Mvuma, Zimbabwe – 4 June 2025
By Business Reporter | ZimEye | A gold panner has been arrested after digging directly beneath an active railway line in Mvuma, causing significant structural damage to the track, the National Railways of Zimbabwe (NRZ) has confirmed.
In a statement issued via its official social media platform, the NRZ said the suspect was apprehended by its loss control personnel on Sunday. The damage was discovered during routine inspections, with images showing a large trench excavated underneath the railway line — a serious threat to rail operations and public safety.
“An artisanal gold miner was arrested by NRZ loss control personnel on Sunday while digging for gold under the railway tracks in Mvuma. As can be seen from the picture, the miner caused extensive damage to the ground under the tracks,” the NRZ

The NRZ has since warned the public not to carry out mining within the railway reserve — an area that extends 45 metres on either side of railway lines — noting that such activities are illegal.

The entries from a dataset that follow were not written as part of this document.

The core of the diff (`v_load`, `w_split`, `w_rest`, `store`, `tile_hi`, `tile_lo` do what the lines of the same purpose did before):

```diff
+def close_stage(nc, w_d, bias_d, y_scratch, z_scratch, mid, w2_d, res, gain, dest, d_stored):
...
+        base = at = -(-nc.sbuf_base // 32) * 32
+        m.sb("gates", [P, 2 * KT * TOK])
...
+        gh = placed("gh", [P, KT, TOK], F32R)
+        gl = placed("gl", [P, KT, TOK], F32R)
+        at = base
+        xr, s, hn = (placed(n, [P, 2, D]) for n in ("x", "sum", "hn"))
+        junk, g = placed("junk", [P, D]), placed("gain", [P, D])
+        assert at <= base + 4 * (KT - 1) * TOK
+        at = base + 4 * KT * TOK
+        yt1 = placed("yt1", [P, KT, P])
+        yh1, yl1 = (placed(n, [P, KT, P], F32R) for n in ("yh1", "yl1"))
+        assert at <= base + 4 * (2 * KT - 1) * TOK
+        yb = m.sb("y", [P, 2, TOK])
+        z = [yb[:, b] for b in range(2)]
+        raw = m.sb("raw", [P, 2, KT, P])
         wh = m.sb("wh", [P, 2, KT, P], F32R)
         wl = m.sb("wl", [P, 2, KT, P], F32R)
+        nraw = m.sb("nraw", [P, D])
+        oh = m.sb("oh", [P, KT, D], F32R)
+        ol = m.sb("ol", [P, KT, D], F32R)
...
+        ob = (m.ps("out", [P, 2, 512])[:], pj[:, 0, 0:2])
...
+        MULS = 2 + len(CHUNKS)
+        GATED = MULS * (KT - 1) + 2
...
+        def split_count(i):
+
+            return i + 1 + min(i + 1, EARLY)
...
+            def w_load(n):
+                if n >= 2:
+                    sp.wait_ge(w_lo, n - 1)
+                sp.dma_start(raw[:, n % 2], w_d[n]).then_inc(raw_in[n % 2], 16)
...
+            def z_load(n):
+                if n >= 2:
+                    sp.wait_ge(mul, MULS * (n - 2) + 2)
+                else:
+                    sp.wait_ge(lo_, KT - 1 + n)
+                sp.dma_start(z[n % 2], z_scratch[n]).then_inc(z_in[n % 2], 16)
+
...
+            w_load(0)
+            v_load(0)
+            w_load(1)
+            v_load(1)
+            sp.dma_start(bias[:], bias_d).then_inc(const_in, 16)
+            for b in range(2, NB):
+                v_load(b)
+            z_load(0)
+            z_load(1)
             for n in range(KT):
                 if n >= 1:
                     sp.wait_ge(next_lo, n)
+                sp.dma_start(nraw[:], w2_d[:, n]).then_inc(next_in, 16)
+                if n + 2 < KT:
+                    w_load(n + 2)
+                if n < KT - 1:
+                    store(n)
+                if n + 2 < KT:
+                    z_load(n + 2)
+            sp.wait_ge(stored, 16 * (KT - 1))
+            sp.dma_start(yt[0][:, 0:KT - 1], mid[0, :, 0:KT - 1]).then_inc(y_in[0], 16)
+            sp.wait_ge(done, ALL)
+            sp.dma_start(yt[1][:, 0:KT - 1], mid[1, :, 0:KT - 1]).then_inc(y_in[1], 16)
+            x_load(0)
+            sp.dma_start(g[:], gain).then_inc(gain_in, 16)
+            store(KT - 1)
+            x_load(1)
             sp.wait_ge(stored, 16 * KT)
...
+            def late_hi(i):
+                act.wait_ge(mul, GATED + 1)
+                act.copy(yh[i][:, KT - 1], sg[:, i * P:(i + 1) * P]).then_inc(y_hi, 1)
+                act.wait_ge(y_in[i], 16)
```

“It is an offence under the Railways Act to prospect for minerals within the railway reserve and is punishable by up to 10 years in jail,” the statement added.
Reacting to the incident, Donald Nyarota, Communications and Advocacy Officer at the Centre for Natural Resource Governance (CNRG), said the damage is not merely an isolated act of illegality, but a symptom of a broader failure in mineral governance.
“This incident reflects a deeper crisis — communities are destroying national infrastructure out of desperation, while mining companies extract billions without developing the areas they operate in,” Nyarota said.
“This incident should be a wake-up call — not just about the risks of illegal mining, but about the deeper failures of mineral governance that continue to drive an extractivist agenda that is capital driven. As we condemn illegal mining in protected areas such as railway reserves, this incident must also compel the government, mining authorities, and private companies to confront the root causes of such acts. Communities are increasingly resorting to desperate and unsafe mining practices due to exclusion from formal mining benefits, widespread poverty, and the lack of development in mineral-rich areas.”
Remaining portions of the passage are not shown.